Soportó quince años de prisión inmunda. Únicamente la esperanza de volver a abrazar a Jane le ayudó a luchar por su vida en medio de aquel lugar de muerte y desolación.

En mil ochocientos cincuenta y siete comenzaron las revueltas que conducirían al primer intento de independencia hindú y las cárceles se vaciaron. Rajiv fue libre y consiguió recomponer su malograda salud. Averiguó que Jane había sido enviada a Inglaterra, lejos de la guerra. Pagó un pasaje en el primer carguero hacia Portsmouth y pudo llegar a la residencia de York. Una dama malcarada lo despachó sin miramientos menospreciando su aspecto. Pero Rajiv regresó cada día, durante meses y observó que el primer domingo de cada mes era un adolescente de piel oscura quien atendía.
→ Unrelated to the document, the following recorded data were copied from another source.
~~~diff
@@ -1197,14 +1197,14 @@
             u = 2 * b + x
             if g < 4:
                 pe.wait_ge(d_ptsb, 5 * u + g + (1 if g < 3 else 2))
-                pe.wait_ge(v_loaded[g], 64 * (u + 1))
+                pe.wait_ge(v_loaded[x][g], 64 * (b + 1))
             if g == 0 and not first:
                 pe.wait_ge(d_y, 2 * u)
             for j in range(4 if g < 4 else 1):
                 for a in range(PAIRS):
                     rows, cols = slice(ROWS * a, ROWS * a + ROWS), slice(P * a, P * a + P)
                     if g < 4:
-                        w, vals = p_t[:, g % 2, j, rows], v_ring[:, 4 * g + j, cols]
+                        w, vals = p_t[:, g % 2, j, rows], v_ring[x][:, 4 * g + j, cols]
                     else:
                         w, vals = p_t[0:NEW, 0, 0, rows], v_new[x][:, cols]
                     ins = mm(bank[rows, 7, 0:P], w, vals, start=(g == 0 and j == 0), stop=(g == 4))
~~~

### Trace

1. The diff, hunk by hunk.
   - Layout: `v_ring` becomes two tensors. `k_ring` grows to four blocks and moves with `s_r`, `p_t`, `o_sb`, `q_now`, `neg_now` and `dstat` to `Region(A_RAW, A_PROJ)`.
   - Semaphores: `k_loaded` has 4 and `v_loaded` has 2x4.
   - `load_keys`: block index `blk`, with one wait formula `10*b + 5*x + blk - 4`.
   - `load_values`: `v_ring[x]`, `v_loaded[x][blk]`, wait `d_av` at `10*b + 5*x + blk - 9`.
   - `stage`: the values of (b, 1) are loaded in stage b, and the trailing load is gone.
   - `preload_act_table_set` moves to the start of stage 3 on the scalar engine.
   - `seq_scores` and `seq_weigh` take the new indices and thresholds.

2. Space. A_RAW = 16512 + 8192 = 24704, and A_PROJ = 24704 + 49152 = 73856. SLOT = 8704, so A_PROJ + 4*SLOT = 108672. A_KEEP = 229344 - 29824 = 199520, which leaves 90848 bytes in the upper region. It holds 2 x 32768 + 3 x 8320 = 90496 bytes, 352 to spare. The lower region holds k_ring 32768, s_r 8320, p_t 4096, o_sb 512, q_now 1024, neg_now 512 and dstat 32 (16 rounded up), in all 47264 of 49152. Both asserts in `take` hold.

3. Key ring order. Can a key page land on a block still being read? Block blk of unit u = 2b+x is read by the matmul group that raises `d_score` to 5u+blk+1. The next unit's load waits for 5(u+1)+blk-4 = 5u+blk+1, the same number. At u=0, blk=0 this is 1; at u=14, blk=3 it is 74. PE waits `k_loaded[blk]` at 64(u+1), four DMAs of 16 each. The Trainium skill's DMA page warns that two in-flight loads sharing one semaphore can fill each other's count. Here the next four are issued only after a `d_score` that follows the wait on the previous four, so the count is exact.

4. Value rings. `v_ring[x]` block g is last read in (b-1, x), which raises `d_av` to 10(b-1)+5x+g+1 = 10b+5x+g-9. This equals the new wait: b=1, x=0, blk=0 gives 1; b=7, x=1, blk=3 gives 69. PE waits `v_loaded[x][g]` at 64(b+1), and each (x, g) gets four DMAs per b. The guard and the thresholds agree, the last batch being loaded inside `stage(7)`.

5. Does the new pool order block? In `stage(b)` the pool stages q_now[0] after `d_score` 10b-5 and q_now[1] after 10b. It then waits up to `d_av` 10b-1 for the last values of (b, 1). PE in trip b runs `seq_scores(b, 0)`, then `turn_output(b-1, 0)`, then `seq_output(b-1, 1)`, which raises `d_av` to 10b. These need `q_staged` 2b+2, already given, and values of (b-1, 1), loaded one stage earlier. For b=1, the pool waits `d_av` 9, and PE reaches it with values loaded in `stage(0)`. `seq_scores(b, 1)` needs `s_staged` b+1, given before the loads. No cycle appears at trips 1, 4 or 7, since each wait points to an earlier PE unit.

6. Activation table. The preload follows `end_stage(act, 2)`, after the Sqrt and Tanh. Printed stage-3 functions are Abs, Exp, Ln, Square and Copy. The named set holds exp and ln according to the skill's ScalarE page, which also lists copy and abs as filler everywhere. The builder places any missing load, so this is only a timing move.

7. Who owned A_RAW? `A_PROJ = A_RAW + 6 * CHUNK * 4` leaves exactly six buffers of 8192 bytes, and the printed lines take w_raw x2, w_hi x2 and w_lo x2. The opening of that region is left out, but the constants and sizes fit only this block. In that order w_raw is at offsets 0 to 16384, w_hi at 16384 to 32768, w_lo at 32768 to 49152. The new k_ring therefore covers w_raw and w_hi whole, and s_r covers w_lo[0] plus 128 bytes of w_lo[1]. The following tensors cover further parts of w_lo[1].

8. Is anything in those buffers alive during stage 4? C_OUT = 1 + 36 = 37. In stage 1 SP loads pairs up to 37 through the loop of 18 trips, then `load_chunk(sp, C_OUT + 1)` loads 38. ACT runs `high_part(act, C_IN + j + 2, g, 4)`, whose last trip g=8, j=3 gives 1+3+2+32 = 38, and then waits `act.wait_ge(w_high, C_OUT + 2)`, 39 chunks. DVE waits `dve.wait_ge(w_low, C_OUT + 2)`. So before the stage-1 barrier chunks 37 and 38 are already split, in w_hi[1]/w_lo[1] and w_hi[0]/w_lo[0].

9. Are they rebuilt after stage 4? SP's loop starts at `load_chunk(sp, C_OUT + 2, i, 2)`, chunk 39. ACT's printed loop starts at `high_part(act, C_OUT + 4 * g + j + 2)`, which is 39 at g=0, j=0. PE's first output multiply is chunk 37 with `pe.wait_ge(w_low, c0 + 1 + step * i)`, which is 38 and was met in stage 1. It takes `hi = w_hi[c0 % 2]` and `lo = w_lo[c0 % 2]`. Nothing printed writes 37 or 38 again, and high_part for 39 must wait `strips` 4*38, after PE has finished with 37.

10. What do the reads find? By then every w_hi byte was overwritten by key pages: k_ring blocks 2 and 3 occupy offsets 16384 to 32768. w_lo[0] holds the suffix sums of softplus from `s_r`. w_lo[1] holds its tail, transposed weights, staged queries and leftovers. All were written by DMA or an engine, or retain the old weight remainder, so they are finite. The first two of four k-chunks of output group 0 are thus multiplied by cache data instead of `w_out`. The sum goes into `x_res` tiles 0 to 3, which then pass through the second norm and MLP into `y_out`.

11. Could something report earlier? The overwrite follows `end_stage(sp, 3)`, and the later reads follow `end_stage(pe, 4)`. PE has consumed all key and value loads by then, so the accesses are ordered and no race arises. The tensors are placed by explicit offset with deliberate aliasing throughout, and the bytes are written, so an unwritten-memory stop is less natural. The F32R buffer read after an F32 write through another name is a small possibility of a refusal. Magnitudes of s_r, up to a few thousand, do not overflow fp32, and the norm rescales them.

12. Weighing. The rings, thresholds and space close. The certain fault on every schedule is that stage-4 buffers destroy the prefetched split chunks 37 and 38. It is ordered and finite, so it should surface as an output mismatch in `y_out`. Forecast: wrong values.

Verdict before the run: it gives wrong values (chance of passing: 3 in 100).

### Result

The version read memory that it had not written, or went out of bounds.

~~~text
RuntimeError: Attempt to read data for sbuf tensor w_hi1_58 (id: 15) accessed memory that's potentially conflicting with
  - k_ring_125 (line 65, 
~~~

Transcurrido un año, a final de agosto, llamó. El joven le indicó que no aceptaban visitas de desconocidos, pero él le suplicó, famélico de amor, que le permitiese verla, pues había recorrido medio mundo para llegar allí.

Aquel muchacho lo ayudó a incorporarse y entrar. Fue conducido a la habitación donde descansaba Jane. De nuevo, aquel cruce de miradas ocurrido tantos años atrás. Rajiv regresó a aquel atardecer en Bangalore, a contemplar aquella mirada etérea, y sintió cómo su alma encontraba finalmente la paz.

Jane, con apenas un atisbo de voz, llamó al joven para que se acercase a Rajiv. Unió sus manos y, llena de orgullo, presentó a padre e hijo. Por un instante un hálito mágico circundó la habitación empujándoles a los tres a un abrazo imperecedero que consiguió, después de tantos años, reunirles para siempre.